Public Injunctive Relief. The Defendants in Kilgore argued that the Ninth Circuit’s prior recognition of the Broughton-Cruz rule was invalidated by Concepcion, and the Broughton-Cruz rule can no longer exempt public injunction claims from arbitration. The Kilgore en banc panel found it unnecessary to address this argument and instead decided the case based on the ground that the relief plaintiffs sought is not public injunctive relief: “We need not reach that broad argument.
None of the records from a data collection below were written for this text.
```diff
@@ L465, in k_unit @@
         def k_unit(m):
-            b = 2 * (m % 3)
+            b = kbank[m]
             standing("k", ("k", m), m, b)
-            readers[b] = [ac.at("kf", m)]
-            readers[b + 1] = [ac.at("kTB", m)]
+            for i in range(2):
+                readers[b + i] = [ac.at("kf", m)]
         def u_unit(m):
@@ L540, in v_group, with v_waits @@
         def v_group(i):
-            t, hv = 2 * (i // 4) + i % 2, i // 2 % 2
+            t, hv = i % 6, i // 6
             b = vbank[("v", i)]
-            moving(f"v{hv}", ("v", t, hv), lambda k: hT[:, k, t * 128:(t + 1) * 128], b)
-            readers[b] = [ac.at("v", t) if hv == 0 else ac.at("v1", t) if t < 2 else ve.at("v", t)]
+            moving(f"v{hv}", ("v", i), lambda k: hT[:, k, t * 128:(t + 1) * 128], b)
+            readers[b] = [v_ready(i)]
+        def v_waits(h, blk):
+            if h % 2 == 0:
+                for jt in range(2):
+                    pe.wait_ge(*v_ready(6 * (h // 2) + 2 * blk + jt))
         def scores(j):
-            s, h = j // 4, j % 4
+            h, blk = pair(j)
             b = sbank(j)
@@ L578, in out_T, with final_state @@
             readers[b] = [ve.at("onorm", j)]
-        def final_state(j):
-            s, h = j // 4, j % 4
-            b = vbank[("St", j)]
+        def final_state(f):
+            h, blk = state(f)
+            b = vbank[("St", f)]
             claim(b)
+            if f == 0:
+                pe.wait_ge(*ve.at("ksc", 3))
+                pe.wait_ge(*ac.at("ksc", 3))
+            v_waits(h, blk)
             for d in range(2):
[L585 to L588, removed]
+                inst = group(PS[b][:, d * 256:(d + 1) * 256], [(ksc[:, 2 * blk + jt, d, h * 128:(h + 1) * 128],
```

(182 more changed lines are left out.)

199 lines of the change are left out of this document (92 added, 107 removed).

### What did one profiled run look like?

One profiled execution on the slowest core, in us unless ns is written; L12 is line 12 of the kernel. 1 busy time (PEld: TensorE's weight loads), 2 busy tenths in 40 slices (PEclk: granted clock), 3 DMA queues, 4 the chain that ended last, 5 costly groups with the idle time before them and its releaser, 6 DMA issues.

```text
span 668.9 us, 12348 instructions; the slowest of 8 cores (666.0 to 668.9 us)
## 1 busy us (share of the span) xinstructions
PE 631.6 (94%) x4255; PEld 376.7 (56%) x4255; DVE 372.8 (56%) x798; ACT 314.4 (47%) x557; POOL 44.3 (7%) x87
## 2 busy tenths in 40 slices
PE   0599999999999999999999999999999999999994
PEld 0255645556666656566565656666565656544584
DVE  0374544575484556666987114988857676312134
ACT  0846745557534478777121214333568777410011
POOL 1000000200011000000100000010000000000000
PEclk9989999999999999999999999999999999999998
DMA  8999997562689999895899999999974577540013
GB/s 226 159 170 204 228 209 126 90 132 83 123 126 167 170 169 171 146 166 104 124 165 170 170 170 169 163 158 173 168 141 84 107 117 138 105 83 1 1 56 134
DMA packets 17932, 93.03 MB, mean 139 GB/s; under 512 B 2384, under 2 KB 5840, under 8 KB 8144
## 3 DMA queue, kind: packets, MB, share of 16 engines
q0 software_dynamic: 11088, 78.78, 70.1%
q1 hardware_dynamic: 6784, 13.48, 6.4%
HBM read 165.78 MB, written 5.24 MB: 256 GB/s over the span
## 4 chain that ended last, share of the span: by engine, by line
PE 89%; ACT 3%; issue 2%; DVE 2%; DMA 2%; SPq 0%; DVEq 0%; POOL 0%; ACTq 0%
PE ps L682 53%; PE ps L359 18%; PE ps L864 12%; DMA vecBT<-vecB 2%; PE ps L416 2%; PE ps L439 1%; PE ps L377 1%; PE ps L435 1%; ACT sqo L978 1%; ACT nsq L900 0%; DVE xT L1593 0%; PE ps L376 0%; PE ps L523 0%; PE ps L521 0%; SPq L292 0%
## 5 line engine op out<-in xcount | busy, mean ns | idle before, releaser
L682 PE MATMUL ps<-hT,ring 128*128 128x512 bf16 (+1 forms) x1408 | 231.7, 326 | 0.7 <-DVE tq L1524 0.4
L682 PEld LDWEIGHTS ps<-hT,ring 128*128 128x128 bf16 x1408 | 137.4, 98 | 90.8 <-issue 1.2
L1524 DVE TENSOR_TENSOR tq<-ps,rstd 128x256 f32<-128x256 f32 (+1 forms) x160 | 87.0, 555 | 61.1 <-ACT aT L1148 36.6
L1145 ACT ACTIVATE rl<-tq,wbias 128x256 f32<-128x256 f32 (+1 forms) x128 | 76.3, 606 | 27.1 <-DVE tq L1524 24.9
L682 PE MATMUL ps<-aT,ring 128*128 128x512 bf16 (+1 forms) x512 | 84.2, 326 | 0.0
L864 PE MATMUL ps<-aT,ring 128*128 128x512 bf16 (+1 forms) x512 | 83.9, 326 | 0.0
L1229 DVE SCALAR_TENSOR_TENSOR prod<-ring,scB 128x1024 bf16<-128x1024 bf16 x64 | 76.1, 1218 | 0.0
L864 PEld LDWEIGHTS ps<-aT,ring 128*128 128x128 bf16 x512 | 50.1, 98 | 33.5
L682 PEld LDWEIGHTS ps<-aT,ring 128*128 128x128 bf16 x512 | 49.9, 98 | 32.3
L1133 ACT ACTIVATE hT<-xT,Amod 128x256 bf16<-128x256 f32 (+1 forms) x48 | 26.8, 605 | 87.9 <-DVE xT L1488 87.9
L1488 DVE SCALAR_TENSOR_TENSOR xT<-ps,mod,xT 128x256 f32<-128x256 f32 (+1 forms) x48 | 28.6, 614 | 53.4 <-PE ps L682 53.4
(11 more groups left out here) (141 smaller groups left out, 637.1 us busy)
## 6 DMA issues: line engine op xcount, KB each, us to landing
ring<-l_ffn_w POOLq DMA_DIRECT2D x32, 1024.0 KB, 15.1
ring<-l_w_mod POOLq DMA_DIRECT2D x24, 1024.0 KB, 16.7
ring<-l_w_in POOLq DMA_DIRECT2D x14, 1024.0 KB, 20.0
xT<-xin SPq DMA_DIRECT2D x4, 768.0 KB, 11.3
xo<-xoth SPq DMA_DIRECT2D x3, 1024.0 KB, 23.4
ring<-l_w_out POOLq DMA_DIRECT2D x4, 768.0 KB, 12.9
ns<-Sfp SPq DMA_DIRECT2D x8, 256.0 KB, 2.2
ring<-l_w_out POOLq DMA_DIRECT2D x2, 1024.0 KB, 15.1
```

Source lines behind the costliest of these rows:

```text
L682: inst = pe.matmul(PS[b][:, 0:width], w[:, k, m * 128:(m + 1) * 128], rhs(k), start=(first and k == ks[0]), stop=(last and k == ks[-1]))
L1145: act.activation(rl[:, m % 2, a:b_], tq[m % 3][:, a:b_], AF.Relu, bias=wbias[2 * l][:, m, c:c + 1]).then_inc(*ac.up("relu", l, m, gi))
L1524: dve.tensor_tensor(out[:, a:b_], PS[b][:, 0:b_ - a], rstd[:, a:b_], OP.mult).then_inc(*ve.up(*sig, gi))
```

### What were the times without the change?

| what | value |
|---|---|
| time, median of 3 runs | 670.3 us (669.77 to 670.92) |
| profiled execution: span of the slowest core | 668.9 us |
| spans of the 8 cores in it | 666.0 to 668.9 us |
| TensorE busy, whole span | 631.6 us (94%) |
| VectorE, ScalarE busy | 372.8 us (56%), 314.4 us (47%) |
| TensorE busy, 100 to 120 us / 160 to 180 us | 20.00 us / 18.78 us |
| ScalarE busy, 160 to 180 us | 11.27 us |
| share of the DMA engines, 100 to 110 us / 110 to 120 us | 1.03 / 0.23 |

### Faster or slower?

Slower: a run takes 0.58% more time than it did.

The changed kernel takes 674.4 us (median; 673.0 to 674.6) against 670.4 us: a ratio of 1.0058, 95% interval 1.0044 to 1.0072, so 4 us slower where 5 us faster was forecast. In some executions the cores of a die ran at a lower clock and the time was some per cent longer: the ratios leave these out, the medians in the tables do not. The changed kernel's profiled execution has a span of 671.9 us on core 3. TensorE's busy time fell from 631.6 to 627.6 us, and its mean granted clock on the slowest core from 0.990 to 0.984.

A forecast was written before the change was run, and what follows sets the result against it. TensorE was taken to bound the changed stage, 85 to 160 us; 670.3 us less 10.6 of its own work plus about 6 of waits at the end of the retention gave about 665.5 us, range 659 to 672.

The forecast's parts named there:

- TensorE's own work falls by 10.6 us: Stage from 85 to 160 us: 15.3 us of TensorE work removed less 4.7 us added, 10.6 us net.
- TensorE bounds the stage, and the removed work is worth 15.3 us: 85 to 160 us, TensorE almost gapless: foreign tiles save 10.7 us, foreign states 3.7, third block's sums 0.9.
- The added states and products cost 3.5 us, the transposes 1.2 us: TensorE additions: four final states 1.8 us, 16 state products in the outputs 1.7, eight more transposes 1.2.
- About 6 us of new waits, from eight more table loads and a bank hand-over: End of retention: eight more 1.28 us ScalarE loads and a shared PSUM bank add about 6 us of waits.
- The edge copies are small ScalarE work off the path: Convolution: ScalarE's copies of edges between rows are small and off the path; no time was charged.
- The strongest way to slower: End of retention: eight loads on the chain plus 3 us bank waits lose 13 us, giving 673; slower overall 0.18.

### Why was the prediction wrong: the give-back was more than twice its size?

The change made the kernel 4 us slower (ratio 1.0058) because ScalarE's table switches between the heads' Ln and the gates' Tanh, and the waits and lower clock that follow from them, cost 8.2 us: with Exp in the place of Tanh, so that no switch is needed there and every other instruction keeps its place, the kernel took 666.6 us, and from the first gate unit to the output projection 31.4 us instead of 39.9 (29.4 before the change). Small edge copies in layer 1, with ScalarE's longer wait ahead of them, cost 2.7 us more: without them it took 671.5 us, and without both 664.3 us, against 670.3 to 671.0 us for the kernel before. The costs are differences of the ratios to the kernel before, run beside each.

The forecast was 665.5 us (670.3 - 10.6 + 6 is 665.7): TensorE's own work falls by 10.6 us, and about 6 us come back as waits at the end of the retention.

Even assuming the continued viability of the Broughton-Cruz rule, Plaintiffs’ claims do not fall within its purview.” The Kilgore en banc panel ruled that the relief sought by plaintiffs would only actually benefit the plaintiff class, in part, because the defendant was no longer engaged in the student loan business and the injunction sought related to past harm that only affected the small plaintiff class. “[T]he Broughton rule applies only when ‘the benefits of granting injunctive relief by and large do not accrue to that party, but to the general public in danger of being victimized by the same deceptive practices as the plaintiff suffered.’”
Although the Kilgore en banc decision purposefully did not decide whether the FAA preempts California’s Broughton-Cruz rule, the court did frame its decision by stating: “We hold that this case does not fall under the narrow ‘public injunction’ exception to the Federal Arbitration Act we recognized in Davis v. O’Melveny & Myers, 485 F.3d 1066, 1082-84 (9th Cir. 2007).” Given the stark contrast to the Kilgore three-judge panel’s decision, is this an indication that a majority of the Ninth Circuit believes that the Broughton-Cruz rule did or should survive Concepcion? Kilgore seemed poised to address whether Concepcion changed the game regarding the enforceability of private arbitration agreements when public interests are at stake. But, we may have to wait for another case and another dance to determine whether states actually do have the power to categorically prohibit the arbitration of public injunction claims.